There’s always a moment just before the first pitch when we all rise. It's muscle memory at this point. You stand, you remove your cap, you face the flag. Maybe it’s an a cappella version of the national anthem. Maybe it's a pre-recorded performance echoing through the concourse while people shuffle to their seats with beers and nachos. I do it. I’ve always done it. I’m used to it. That’s not what bothers me.
What’s been sticking with me more and more is what happens in the middle of the game, the moment when a stadium voice politely instructs us to rise again, this time for God Bless America.
There’s no pause for reflection. No room to opt out. No space to think.
It’s a cue, like a prompt in a play. And if you don’t follow it, you feel it, that strange, tight energy around you. It’s not reverence. It’s surveillance.
I don’t remember God Bless America being part of every game growing up. The national anthem, sure, that’s been part of the baseball experience as far back as I can remember. But this second song, this additional pledge of allegiance... when did that become the norm?
I looked it up. It turns out, this all started after 9/11. Yankee Stadium began playing God Bless America during the seventh-inning stretch to show unity and resolve. Other teams followed suit. At first, it meant something. But like all rituals that get repeated too often and too automatically, it’s lost something. It’s become less about feeling and more about compliance.
I’m not against patriotism. I love the “idea” of America, deeply. But I’m struggling more and more with how that idea gets performed. Especially in public, corporate-sponsored ways that leave no space for nuance, dissent, or quiet disagreement.
There’s usually a veteran honored sometime during the game. And I mean this sincerely, they should be honored. I’m glad they are. They’ve given something that most of us never have and never will. But the way the moment is presented feels so… packaged.
The announcement. The slow pan of the camera. The sponsor’s logo on the screen: “Tonight’s Salute to Service brought to you by...” We all clap. Some people stand. It feels like we’re supposed to clap, like we’re being tested. Like not clapping would somehow mean you’re un-American.
And that fucking bothers me, not because I don’t want to be grateful, but because I don’t want that gratitude turned into a sales pitch or a loyalty check.
There’s a chest-thumping, hyper-produced nationalism at the ballpark now. Jet flyovers. Camo jerseys. Special flag-draped hats made for Memorial Day, Independence Day, 9/11. A new drop of patriot-branded merch for every holiday. And fans buy in, because they want to show support. But I keep wondering, are we supporting or signaling?
Sometimes I don’t feel like participating.

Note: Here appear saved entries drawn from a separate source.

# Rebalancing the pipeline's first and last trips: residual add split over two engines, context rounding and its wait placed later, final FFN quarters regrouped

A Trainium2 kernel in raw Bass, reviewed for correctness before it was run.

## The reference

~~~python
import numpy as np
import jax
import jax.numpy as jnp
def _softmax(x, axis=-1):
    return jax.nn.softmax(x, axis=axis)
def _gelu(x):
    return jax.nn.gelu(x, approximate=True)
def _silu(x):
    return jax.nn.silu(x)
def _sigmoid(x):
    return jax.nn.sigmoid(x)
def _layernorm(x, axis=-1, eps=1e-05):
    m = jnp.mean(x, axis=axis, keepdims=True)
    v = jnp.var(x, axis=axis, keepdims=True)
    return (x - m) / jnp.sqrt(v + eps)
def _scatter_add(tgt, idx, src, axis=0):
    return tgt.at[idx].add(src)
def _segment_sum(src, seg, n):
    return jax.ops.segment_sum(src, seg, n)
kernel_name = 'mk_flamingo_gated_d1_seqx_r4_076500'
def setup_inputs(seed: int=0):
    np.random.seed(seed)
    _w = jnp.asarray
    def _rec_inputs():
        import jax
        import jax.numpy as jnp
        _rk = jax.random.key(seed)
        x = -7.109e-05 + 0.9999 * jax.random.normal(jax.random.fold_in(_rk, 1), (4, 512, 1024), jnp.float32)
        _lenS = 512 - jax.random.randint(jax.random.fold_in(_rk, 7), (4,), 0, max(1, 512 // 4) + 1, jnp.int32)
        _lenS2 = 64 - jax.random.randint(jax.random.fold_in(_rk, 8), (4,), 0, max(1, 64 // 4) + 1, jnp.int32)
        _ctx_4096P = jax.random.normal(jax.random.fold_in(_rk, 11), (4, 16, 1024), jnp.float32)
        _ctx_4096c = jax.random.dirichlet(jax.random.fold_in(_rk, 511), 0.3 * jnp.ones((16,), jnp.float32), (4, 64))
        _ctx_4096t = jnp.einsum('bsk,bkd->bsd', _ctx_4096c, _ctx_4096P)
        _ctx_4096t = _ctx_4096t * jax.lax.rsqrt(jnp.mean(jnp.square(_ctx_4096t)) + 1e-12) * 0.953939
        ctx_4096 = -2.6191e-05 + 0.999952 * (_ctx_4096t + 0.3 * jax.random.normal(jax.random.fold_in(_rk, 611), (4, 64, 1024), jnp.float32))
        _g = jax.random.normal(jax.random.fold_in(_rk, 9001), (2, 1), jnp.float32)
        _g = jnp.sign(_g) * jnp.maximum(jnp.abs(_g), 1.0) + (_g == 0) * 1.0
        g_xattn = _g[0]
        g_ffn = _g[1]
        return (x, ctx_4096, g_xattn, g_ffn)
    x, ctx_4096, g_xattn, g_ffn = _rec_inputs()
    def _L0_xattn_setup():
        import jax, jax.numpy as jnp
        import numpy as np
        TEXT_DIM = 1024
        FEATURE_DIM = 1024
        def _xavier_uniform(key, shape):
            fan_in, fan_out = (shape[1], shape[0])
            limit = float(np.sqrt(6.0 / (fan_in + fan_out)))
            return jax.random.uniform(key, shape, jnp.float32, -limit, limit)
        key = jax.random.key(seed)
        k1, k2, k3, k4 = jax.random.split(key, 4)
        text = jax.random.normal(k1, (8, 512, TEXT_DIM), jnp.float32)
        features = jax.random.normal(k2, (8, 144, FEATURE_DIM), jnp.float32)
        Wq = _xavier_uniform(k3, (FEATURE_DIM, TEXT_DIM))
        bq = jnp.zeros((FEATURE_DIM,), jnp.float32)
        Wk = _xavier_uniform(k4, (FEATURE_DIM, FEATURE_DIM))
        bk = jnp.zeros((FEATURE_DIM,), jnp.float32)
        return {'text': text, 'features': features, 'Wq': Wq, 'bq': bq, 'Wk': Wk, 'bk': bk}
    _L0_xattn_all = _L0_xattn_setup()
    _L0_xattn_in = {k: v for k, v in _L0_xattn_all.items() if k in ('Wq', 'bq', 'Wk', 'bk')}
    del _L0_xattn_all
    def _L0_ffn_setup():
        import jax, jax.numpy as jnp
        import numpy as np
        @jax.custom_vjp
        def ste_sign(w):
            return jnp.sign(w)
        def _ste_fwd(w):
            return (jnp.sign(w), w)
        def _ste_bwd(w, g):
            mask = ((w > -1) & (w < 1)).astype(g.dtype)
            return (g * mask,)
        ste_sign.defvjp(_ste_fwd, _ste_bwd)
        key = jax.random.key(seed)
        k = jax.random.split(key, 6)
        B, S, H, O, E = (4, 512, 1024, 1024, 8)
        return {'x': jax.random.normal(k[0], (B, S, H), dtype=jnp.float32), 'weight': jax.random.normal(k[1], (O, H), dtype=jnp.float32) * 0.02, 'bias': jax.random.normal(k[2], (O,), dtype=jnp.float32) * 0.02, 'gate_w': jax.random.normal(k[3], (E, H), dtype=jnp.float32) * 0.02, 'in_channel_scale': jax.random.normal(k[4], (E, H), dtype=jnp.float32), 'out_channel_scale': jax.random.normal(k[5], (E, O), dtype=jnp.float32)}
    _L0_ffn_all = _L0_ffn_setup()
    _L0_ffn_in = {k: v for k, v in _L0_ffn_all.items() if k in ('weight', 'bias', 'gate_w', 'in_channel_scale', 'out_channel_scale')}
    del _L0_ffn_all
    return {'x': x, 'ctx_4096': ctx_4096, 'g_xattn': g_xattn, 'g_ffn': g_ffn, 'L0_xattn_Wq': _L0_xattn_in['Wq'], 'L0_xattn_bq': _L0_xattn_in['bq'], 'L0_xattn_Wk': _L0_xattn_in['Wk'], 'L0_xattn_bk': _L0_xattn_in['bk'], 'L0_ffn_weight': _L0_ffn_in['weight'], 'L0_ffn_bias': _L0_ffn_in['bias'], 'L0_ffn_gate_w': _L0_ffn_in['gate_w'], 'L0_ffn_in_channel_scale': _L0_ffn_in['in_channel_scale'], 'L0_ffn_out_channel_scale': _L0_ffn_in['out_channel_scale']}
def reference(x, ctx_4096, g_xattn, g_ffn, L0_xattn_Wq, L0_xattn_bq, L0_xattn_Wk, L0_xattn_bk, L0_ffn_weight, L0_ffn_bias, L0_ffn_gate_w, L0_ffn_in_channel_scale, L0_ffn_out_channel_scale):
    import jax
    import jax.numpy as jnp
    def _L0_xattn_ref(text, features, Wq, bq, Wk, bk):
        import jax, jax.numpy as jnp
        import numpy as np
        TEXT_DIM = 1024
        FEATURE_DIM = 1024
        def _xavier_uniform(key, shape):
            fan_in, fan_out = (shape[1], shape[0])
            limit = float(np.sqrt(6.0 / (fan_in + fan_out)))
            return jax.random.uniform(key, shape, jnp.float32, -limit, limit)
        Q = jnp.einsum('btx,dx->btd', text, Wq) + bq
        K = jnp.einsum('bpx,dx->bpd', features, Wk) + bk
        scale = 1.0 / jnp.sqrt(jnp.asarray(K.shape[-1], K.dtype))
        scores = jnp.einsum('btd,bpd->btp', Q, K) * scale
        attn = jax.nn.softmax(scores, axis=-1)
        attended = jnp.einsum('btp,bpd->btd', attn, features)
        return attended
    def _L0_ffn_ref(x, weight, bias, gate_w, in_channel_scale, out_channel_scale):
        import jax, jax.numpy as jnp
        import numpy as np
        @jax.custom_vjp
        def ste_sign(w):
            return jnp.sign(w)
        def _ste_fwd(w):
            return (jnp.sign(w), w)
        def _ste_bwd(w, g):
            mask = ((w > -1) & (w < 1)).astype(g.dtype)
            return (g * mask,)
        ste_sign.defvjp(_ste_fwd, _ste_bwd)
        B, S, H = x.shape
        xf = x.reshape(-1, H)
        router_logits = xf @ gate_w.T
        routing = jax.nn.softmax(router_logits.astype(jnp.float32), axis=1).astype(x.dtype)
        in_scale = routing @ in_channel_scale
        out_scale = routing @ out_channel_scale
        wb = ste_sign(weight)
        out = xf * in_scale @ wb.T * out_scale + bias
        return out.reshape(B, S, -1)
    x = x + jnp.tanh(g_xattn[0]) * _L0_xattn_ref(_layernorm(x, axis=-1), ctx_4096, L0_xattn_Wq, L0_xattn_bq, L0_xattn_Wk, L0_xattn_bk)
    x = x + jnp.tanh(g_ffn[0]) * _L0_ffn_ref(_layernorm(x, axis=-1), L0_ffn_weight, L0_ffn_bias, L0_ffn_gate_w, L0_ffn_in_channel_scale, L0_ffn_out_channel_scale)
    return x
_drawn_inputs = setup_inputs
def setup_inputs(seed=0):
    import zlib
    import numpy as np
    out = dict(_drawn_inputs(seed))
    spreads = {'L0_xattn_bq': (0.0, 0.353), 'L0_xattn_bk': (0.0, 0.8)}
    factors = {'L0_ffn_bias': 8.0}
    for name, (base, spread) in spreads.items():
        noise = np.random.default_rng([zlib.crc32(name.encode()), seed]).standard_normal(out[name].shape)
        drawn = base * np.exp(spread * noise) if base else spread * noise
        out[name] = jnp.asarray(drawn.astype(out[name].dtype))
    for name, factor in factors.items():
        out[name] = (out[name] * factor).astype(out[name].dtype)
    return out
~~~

I just want to sit with my thoughts. And in those moments, I feel eyes. I feel the judgment. I feel the unspoken pressure, prove your loyalty asshole or risk being labeled.

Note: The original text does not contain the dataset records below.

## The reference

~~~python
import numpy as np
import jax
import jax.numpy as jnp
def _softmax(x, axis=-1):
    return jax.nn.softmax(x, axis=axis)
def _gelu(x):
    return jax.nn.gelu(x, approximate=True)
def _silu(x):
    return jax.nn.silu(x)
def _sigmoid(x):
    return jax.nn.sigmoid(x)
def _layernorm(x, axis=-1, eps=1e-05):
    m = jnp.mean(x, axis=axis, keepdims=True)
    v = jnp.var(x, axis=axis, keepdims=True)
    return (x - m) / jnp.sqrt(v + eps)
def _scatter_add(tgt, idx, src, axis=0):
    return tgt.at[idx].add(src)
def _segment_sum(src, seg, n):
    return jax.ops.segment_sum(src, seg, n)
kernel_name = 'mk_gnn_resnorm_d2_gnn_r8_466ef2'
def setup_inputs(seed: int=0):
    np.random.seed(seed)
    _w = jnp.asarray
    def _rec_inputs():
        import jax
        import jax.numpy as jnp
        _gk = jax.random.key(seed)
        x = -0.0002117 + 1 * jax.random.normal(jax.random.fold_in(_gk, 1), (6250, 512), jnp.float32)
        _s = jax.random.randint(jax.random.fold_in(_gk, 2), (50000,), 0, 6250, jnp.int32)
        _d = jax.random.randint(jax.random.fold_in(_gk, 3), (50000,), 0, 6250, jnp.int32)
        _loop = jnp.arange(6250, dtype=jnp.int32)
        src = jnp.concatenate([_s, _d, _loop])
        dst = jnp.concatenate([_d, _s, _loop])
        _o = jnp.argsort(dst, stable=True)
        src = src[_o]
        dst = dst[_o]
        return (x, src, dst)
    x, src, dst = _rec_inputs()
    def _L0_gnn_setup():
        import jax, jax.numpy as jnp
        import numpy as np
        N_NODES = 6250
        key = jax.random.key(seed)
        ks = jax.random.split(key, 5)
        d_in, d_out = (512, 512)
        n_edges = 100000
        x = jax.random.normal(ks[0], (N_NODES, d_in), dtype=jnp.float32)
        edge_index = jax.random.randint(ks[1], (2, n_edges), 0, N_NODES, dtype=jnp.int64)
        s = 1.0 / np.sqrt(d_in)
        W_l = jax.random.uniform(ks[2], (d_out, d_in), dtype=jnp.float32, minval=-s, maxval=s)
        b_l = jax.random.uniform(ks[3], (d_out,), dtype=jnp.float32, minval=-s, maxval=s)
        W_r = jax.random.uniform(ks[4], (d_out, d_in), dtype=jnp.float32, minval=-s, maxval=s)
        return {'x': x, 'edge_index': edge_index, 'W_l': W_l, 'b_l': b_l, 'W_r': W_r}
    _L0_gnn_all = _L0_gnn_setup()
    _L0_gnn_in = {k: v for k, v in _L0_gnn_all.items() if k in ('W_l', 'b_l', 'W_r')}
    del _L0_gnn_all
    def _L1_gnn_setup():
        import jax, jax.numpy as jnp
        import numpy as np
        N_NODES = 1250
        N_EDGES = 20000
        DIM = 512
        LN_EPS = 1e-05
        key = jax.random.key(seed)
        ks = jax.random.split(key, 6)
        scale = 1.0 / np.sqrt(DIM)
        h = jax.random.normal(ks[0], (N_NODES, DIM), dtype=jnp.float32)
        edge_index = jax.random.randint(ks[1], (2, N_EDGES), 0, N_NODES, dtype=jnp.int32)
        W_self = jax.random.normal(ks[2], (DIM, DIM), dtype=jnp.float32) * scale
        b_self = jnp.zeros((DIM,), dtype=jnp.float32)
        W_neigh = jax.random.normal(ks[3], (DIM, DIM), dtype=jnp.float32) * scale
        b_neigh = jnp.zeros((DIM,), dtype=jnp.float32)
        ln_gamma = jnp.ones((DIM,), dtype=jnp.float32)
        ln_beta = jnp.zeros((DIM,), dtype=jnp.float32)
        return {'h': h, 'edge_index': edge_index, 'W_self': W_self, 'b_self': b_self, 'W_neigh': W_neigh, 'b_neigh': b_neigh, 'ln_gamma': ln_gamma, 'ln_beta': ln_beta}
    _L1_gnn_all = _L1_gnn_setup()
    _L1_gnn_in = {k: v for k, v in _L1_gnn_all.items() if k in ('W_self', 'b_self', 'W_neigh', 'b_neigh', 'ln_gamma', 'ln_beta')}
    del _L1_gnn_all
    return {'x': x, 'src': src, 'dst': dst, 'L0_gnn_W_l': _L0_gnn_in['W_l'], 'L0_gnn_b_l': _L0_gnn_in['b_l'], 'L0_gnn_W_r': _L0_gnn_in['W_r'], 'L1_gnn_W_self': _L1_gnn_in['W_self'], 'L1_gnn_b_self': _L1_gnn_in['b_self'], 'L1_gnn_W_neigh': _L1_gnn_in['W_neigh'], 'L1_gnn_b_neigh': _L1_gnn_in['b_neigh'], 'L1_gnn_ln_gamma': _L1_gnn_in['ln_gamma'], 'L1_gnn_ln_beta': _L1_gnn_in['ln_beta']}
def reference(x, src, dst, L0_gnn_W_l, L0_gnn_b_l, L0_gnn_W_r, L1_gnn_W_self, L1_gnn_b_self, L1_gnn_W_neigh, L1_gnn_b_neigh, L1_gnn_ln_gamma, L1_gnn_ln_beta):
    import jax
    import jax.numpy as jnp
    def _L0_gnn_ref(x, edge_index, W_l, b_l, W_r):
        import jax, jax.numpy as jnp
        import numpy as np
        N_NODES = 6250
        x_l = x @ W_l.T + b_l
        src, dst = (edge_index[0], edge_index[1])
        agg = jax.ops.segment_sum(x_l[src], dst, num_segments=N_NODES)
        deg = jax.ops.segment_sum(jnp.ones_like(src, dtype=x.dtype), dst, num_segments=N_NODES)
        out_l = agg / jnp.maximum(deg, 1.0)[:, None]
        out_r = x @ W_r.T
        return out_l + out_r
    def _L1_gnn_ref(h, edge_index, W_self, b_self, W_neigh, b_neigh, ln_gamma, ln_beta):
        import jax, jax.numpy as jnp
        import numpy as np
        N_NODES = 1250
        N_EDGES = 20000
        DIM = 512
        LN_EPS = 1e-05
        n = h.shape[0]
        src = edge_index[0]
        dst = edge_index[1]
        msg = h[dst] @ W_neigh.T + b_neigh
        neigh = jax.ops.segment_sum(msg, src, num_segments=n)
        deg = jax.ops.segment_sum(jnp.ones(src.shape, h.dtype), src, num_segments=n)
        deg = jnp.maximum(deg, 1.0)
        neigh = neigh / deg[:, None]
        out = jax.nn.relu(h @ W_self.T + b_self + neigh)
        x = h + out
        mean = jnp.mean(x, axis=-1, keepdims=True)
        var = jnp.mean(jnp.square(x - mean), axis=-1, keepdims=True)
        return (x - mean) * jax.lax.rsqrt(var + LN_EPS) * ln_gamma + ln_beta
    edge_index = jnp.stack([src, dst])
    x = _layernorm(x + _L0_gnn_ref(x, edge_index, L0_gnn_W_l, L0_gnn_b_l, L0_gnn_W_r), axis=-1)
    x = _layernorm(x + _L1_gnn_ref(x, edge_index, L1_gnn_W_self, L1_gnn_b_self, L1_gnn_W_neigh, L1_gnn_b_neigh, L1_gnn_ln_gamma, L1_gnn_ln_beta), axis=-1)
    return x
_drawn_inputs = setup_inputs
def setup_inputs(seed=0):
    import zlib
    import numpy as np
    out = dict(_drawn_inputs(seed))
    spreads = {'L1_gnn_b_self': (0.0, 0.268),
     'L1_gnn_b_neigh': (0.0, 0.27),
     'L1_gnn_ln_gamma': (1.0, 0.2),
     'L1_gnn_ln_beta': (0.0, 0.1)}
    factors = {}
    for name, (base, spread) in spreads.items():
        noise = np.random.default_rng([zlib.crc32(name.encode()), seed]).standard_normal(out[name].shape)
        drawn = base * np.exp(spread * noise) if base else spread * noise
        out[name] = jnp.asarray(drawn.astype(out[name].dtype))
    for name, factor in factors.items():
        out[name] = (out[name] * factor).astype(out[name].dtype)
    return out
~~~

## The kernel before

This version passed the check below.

And then I think, when did loving your country mean you had to demonstrate it on demand?
I think about the players especially the foreign-born ones. The ones who grew up in the Dominican Republic, Japan, Venezuela, Cuba. The ones who came here to play a game, to chase a dream, to support their families. They stand too. Quietly. Some stare down. Some glance up. What are they thinking?
Are they proud? Conflicted? Confused? Or just going through the motions?

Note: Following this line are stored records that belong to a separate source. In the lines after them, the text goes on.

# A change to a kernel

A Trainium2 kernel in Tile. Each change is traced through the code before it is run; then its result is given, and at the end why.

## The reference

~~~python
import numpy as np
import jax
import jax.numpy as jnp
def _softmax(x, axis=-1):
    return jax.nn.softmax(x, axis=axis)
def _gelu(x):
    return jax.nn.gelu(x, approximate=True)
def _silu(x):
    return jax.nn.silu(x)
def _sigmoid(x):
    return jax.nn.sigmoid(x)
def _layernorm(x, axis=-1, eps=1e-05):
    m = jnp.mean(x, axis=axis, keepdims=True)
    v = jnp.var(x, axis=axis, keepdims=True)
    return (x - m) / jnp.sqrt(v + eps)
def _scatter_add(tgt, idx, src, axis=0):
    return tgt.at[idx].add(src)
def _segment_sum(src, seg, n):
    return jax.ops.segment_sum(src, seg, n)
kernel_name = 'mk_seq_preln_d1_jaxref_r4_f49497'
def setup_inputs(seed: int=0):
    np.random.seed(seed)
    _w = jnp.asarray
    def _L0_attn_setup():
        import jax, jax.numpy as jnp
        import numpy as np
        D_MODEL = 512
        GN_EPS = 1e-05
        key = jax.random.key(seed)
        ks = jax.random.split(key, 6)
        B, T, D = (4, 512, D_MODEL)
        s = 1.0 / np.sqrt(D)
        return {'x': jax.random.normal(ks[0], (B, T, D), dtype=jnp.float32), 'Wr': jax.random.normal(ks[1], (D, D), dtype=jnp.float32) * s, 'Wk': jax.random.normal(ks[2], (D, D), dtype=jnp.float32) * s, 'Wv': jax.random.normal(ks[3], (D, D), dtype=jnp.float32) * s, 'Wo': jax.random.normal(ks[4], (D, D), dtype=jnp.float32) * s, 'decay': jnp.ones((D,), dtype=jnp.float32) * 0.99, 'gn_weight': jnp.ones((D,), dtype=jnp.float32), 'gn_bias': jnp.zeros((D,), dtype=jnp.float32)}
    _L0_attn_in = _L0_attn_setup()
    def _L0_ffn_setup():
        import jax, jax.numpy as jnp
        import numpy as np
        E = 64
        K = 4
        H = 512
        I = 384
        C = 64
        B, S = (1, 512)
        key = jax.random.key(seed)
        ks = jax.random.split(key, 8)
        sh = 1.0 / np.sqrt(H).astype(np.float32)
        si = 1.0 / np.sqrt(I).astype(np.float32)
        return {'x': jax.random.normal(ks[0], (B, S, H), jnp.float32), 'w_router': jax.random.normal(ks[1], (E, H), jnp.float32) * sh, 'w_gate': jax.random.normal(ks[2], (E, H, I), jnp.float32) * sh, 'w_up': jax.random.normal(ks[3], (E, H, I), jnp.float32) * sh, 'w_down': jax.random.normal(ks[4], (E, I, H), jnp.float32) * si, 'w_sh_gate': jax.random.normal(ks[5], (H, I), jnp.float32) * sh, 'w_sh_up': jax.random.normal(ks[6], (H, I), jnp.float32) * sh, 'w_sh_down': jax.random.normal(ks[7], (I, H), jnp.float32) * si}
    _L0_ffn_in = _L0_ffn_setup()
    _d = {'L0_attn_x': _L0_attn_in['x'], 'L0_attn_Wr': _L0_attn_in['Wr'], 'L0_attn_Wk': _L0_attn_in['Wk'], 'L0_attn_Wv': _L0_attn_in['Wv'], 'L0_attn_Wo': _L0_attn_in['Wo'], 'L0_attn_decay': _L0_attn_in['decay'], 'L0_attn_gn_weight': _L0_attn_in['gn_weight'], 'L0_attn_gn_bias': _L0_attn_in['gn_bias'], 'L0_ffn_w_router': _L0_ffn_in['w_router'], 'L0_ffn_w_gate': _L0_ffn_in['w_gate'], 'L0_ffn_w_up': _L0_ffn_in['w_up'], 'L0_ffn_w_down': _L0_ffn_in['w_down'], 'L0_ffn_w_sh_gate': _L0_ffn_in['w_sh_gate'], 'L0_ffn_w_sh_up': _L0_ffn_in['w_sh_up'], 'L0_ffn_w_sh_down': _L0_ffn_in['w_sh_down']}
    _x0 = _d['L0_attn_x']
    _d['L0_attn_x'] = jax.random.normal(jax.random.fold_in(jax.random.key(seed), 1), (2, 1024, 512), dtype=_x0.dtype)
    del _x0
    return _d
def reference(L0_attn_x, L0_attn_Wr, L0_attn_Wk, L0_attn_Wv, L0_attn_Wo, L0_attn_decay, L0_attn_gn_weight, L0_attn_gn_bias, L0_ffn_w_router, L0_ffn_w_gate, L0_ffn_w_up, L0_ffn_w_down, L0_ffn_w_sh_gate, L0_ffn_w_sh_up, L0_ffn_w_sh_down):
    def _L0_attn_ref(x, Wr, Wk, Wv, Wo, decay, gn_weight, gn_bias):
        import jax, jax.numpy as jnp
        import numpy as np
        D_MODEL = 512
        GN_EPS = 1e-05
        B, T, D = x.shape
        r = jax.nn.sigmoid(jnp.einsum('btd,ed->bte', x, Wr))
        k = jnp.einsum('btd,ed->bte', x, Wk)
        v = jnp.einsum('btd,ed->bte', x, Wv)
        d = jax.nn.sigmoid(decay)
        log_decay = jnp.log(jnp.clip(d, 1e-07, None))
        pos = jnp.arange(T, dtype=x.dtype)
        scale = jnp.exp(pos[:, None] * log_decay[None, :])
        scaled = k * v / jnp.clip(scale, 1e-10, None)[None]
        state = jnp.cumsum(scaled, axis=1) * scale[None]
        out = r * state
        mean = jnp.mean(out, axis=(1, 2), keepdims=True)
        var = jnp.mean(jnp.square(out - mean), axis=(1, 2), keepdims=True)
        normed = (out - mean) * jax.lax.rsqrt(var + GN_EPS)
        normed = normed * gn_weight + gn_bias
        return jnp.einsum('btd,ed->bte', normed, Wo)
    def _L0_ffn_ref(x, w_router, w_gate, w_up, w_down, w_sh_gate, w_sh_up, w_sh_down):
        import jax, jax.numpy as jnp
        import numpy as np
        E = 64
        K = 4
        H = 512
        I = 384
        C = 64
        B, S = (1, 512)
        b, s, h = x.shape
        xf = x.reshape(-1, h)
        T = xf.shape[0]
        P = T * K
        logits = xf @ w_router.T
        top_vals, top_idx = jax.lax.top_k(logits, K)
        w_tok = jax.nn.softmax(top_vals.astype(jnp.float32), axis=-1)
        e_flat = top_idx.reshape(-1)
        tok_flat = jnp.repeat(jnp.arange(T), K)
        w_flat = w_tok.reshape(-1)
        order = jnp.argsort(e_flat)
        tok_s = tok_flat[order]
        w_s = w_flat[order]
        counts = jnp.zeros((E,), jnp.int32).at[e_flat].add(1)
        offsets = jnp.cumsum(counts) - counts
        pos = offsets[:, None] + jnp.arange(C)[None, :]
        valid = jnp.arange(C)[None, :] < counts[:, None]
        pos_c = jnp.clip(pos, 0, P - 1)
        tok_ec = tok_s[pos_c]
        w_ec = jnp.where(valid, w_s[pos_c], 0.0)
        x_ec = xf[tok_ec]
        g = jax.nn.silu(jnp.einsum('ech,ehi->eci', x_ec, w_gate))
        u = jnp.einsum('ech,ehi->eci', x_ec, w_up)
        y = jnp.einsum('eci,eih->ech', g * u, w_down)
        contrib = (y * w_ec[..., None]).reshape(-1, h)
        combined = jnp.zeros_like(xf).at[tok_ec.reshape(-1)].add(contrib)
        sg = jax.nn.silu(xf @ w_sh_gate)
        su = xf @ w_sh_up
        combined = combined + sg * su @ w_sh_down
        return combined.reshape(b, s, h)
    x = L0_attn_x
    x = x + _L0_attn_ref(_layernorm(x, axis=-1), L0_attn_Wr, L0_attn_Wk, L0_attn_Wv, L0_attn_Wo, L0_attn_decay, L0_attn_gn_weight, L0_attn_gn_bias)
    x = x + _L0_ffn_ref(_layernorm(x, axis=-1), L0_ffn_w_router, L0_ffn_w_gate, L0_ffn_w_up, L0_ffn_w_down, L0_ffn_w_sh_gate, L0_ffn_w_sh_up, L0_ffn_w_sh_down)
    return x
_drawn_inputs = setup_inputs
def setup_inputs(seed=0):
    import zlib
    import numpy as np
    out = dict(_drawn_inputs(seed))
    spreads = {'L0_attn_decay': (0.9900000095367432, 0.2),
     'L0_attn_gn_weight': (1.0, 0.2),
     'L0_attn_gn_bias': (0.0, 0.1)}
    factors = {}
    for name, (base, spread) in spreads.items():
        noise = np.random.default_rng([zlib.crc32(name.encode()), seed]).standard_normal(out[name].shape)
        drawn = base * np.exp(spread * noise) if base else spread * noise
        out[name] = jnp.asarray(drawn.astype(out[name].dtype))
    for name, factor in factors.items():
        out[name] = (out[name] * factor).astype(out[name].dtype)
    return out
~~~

We never ask. But we expect them to perform like we do. We expect them to participate in our rituals. It's subtle, but it's real. The message is “this is how we do it here”. And that’s not patriotism either. That’s assimilation by pressure.
The older I get, the more I see the cracks between what America says it stands for and what actually happens. I believe in the founding ideas. I believe in liberty, in fairness, in the right to dissent. But those things feel more fragile now more like marketing slogans than active values.
And it stings a little to see that reflected in baseball this game that has always felt like home to me. The diamond used to be a place where we could just be. Now it feels like a place where we’re being watched. Where everything is branded. Where even silence has a script.
I’ll still stand for the anthem. Not because I’m told to, but because I choose to. I’ll clap for the veteran not because I’m afraid not to, but because I respect their service. But when I’m told to rise again in the seventh, or when I’m surrounded by flags and symbols and soundbites that feel more like marketing than meaning, I get tired. Tired of the noise. Tired of the expectation. Tired of being told that patriotism means putting on a show.
Sometimes the most American thing you can do is sit quietly and think for yourself.
It’s becoming harder in America to find anything true that corporations haven’t debased and monetized.
Fake patriotism promoted to sell things. Promoted by billionaire owners that don’t want to pay taxes that support the soldiers they use as props. So much hypocrisy.